Inspections inspire plenty of debate, but few who have looked at the data doubt their importance. In today's agile world some advocate a less formal approach, though all buy into the many-brains-is-better-than-one theory. For an example of lighter-weight reviews see http://www.methodsandtools.com/archive/archive.php?id=66.

The agile community buys into inspections. As Kent Beck wrote in eXtreme Programming Explained: "When I first articulated XP, I had the mental image of knobs on a control board. Each knob was a practice that from experience I knew worked well. I would turn all the knobs up to 10 and see what happened. I was a little surprised to find that the whole package of practices was stable, predictable, and flexible." One of those knobs is code inspections, embodied in XP's pair programming.

The most complete work on inspections is Software Inspection, by Tom Gilb and Dorothy Graham (Addison-Wesley, 1993, ISBN 978-0201631814). It's a great cure for insomnia. Or consider Peer Reviews in Software, by Karl E. Wiegers (Addison-Wesley, 2001, ISBN 978-0201734850).

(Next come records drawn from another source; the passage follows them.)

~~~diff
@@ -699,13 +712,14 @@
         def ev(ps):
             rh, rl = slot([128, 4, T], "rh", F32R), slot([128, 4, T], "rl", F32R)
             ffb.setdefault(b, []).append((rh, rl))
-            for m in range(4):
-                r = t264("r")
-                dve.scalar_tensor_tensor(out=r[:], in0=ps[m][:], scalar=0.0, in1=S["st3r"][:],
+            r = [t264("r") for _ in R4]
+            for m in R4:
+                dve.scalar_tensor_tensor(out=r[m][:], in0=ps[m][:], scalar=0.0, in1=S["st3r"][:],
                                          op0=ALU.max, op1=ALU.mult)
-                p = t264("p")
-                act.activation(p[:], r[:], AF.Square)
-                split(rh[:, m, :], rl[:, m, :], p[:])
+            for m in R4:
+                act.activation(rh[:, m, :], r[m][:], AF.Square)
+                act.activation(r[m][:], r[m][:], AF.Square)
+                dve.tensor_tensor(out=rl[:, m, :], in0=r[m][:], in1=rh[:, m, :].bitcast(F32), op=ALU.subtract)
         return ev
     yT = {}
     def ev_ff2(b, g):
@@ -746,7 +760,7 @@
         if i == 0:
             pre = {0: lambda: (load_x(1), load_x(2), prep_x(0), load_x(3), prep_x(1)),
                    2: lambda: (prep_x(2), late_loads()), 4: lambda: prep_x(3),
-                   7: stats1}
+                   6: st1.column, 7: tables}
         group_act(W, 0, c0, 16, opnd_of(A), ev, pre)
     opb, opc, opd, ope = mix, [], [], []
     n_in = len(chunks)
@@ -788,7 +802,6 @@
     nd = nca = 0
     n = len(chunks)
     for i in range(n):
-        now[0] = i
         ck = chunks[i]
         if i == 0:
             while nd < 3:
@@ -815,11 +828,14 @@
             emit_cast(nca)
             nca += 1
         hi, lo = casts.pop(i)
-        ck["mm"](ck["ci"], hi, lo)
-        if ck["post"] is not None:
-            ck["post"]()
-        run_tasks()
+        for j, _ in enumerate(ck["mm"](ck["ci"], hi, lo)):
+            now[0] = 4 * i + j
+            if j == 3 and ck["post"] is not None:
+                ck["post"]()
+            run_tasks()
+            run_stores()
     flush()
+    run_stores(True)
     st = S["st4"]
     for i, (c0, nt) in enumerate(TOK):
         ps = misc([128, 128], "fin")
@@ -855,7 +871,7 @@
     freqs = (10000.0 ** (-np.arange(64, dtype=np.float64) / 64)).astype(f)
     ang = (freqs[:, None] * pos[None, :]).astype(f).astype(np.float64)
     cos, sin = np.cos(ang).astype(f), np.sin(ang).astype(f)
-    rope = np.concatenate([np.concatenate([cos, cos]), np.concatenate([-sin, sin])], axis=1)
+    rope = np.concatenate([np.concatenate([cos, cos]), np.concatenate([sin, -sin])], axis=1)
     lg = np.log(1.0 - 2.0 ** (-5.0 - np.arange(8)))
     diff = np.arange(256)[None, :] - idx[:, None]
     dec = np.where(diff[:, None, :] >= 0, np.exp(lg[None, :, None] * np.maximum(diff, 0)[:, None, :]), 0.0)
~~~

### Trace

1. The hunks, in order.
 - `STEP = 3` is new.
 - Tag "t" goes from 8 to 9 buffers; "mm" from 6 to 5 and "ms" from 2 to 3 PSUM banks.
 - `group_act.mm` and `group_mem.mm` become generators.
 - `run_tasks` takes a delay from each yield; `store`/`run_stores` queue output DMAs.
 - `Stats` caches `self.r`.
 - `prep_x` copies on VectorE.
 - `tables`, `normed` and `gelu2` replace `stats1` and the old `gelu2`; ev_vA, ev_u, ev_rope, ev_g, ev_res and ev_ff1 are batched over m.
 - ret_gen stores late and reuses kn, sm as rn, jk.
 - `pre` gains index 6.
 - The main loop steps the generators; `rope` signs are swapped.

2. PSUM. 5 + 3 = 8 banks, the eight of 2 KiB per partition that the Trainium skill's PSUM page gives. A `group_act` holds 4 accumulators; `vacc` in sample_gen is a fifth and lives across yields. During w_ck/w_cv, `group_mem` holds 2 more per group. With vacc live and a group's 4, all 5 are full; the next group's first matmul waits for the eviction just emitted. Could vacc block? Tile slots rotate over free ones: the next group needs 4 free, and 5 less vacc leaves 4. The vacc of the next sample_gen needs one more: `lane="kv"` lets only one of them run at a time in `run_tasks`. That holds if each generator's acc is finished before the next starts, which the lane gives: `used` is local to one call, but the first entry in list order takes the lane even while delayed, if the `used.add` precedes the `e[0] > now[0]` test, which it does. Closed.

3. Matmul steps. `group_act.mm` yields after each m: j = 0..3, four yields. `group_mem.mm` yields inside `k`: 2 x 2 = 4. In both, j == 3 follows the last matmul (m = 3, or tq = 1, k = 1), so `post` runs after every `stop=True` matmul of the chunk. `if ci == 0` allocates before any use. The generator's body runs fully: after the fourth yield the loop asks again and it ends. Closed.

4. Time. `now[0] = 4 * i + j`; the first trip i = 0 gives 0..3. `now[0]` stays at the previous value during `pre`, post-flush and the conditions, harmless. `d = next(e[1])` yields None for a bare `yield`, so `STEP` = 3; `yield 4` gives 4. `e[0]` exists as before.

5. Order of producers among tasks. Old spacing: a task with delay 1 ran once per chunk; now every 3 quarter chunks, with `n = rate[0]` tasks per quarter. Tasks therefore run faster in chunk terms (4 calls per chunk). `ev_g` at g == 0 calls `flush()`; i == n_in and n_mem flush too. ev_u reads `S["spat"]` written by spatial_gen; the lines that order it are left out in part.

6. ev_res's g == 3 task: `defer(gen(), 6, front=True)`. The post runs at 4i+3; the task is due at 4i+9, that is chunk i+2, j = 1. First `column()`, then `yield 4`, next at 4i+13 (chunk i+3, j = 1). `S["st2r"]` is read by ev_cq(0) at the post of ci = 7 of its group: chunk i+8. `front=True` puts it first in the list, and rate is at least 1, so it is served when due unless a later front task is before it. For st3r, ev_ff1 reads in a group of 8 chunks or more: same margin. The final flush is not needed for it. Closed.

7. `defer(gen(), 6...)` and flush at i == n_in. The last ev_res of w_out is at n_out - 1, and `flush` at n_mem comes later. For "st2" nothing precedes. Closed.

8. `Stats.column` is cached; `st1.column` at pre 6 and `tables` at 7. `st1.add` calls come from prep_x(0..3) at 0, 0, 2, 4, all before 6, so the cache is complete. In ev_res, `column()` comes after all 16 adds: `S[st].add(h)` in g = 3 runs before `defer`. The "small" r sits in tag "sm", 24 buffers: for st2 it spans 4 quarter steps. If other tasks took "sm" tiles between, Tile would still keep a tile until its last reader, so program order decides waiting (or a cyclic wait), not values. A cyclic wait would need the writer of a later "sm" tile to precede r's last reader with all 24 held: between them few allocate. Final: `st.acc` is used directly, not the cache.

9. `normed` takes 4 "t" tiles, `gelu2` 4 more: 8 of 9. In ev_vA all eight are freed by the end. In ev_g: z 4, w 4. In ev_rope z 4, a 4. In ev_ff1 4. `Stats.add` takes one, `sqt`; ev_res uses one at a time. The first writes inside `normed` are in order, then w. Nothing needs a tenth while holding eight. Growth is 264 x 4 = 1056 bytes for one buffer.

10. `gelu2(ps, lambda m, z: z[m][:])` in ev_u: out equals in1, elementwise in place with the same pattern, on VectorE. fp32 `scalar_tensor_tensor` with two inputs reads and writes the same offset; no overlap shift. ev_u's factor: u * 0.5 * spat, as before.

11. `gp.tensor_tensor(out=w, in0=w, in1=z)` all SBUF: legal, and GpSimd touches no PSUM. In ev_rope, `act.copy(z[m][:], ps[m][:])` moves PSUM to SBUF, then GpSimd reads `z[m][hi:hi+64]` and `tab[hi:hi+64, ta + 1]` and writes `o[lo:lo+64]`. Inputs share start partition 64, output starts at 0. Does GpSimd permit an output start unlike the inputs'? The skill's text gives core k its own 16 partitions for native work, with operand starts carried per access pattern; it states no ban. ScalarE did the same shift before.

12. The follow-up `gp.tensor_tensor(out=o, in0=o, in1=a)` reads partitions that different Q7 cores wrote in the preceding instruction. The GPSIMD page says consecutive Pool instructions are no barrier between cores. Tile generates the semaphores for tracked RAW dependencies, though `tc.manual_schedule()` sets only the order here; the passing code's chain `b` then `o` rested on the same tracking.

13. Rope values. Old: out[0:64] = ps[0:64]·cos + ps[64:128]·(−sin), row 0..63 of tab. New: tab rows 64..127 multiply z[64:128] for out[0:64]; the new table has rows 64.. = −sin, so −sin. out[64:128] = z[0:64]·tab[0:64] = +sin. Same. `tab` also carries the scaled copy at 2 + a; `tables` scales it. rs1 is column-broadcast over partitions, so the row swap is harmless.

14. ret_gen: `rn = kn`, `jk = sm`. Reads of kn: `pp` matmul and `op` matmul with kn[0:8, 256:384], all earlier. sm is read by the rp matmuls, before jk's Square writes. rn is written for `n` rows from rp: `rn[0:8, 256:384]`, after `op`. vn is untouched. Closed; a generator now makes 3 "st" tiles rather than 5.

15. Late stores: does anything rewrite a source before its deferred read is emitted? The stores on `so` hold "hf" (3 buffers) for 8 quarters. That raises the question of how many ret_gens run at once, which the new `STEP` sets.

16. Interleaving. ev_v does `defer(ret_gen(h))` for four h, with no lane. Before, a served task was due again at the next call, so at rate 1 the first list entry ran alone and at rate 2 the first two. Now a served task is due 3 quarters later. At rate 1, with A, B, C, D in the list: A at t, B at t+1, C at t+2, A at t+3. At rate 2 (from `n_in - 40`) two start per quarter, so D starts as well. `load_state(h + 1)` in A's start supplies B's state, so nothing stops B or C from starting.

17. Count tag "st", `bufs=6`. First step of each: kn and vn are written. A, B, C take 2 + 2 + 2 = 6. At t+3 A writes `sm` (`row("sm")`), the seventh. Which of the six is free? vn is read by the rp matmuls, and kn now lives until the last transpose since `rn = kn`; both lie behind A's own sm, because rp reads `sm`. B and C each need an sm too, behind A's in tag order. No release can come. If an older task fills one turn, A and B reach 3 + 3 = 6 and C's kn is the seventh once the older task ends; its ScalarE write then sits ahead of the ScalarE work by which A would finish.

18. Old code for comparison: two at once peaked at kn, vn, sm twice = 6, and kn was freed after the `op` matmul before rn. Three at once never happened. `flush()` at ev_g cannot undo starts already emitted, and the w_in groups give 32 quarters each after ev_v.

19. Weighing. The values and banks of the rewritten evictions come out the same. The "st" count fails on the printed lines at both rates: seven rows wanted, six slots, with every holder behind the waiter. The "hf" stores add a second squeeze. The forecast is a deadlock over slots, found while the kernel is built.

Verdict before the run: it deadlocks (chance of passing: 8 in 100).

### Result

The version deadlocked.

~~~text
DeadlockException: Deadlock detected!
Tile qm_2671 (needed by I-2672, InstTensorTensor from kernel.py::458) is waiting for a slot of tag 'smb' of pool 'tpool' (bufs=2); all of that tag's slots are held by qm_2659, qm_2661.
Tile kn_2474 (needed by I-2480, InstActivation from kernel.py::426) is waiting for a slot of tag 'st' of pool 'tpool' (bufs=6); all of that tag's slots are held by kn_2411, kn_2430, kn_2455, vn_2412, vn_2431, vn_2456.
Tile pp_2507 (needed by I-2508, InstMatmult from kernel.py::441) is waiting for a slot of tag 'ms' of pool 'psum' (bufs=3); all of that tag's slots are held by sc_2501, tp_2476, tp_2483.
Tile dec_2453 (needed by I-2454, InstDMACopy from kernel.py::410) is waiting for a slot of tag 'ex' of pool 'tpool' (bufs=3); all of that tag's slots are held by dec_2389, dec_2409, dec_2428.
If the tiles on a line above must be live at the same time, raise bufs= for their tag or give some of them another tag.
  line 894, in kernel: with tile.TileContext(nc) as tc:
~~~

Written in an engaging style, rather like the Microsoft Press books, it's an accessible introduction to all forms of inspections, covering more than the traditional Fagan versions. One of my favorite books about inspections is a free one available from SmartBear Software called Best Kept Secrets of Peer Code Review (www.smartbearsoftware.com).

Then there's Software Inspection: An Industry Best Practice by Bill Brykczynski (Editor), Reginald N., Jr. Meeson (Editor), David A. Wheeler (Editor), IEEE Press, 1996, ISBN 978-0818673405. Unhappily it's out of print but used copies are usually available on Amazon. The book is a collection of papers about successful and failed inspections. But it, but don't read it. When I can't stand the thought of yet another inspection I pull it off the shelf and read one paper at random. Like a tent revival meeting it helps me get back on the straight and narrow path.

Inspections yield better code for less money. You'd think anything offering that promise would be a natural part of everyone's development strategy. But few embedded groups use any sort of disciplined inspection with regularity. The usual approach is to crank some code, get it to compile (turning off those annoying warning messages) and load the debugger. Is it any surprise projects run late and get delivered loaded with bugs?

But consider this: why do we believe (cue the choir of angels before uttering these sacred words) open-source software is so good? Because with enough eyes, all bugs are shallow.

Oddly, many of us believe this open-source mantra with religious fervor but reject it in our own work.